The meeting will gather the Securities and Exchange Commission, the Commodity Futures Trading Commission, the Federal Reserve Board and the Federal Reserve Bank of New York. The other 11 regional Fed presidents will not take take part.

Bullard said financial-stability concerns have eased since last spring, when the pandemic took hold in the U.S., and the stock market’s recovery reflects investors’ more positive view of the outlook for companies. Trading of GameStop would be an issue to be considered by securities regulators, not the Fed, and monetary policy would not be affected, he said.

“I’m not really seeing that right now,” he told reporters when asked about increased risks. “Fed policy has been appropriate given the crisis that we are in.
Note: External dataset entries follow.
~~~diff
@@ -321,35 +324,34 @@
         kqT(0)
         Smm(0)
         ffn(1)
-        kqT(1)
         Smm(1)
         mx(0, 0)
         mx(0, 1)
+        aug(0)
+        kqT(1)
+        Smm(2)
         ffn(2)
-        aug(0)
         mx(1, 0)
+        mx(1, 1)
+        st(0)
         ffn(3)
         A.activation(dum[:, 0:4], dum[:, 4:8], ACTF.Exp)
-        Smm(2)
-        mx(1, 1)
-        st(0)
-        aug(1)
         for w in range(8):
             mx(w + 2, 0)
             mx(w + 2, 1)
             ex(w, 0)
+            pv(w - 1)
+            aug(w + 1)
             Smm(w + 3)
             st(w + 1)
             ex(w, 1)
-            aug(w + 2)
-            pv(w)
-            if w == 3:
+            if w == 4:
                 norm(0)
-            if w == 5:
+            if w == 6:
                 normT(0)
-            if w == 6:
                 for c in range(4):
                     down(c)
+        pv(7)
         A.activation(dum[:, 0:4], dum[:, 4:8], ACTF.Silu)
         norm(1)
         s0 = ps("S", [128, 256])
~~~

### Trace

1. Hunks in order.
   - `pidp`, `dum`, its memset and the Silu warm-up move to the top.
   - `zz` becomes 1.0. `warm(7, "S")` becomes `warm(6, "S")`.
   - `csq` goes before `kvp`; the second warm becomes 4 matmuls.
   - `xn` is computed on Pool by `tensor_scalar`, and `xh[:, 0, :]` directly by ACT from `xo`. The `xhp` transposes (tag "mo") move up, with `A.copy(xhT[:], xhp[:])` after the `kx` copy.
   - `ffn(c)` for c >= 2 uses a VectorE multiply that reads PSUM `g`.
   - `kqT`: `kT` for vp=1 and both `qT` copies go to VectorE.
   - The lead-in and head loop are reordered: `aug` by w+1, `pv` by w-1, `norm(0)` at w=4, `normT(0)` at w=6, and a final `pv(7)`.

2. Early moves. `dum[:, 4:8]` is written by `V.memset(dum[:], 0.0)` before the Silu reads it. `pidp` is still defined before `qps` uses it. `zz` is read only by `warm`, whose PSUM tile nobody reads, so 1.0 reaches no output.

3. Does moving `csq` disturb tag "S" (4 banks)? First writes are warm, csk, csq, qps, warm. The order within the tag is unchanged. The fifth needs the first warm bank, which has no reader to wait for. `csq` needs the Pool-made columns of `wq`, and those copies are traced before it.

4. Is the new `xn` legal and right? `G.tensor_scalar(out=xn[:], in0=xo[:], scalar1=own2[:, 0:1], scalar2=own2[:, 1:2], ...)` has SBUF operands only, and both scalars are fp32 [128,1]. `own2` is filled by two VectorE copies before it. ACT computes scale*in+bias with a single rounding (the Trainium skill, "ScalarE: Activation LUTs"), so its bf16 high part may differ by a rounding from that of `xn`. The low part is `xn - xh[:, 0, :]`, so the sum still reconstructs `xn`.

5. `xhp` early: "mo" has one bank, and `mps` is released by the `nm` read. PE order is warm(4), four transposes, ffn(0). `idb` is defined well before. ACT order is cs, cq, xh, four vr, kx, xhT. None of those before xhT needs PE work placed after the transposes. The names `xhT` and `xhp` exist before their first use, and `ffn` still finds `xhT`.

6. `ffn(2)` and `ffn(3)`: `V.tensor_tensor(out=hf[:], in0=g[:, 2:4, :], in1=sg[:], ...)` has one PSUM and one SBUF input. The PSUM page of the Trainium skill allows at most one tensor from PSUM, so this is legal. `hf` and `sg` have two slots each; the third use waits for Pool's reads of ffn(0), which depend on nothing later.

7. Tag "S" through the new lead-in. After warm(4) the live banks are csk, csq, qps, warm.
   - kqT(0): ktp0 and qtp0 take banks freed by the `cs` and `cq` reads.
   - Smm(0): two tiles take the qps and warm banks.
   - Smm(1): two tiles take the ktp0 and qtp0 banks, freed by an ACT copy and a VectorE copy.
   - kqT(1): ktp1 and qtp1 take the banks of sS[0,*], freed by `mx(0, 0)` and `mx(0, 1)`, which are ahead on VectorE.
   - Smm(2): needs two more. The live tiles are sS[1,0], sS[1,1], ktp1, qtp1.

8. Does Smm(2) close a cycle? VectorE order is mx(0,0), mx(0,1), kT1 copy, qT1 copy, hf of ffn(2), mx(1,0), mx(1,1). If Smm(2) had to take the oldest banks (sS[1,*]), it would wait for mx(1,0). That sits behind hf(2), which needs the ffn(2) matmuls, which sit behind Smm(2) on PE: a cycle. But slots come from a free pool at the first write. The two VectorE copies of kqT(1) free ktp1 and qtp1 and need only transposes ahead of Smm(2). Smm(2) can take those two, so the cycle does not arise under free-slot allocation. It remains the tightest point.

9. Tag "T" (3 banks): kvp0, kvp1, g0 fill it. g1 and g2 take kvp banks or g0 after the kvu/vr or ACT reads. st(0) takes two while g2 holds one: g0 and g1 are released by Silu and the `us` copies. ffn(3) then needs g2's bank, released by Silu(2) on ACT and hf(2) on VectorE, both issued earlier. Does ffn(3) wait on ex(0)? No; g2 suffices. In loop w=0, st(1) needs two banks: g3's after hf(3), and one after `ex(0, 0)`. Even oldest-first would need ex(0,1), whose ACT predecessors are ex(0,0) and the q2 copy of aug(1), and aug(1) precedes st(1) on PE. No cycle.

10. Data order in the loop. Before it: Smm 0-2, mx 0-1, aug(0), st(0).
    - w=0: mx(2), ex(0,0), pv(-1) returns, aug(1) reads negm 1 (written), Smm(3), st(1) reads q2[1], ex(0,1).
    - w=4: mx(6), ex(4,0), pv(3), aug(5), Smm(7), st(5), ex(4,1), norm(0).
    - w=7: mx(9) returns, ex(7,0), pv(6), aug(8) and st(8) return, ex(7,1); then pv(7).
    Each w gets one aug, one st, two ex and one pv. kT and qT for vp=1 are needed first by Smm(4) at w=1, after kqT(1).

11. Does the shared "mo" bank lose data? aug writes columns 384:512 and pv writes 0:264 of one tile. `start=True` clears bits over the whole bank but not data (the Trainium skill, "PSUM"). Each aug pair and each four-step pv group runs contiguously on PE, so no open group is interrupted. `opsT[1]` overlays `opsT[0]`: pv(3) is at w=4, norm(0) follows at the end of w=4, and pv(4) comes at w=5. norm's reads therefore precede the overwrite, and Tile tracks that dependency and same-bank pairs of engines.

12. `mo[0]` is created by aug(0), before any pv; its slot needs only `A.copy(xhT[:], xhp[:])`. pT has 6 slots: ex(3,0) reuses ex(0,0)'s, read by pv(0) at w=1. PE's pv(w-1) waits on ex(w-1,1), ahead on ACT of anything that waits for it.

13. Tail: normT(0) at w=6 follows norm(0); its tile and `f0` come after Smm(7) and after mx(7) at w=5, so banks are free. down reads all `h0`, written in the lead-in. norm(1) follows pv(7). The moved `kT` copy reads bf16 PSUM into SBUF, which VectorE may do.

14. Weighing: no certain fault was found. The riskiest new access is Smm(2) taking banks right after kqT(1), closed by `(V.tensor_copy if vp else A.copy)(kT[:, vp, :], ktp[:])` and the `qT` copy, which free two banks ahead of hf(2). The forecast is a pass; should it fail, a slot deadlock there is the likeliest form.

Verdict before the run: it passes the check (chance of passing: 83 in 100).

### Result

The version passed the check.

I think it has helped to stabilize the economy and put the economy on a recovery path since May of 2020, and that recovery looks poised to continue, possibly very strongly.”

Employment losses from the pandemic have been concentrated in temporary furloughs, and these workers may be called back faster than those who permanently lost jobs, Bullard said. A recall of those on temporary layoffs would bring the unemployment rate down to as low as 4.8% from it’s December reading of 6.7%, he said.

Bullard told reporters the unemployment rate could drop to about 4.5% by the fourth quarter. Evans separately said said it could fall to around 5% — or maybe a little less — by year-end.

Data released on Thursday showed applications for U.S. state unemployment benefits fell last week to the lowest level since the end of November, a sign that job cuts are starting to slow as covid-19 infections ebb.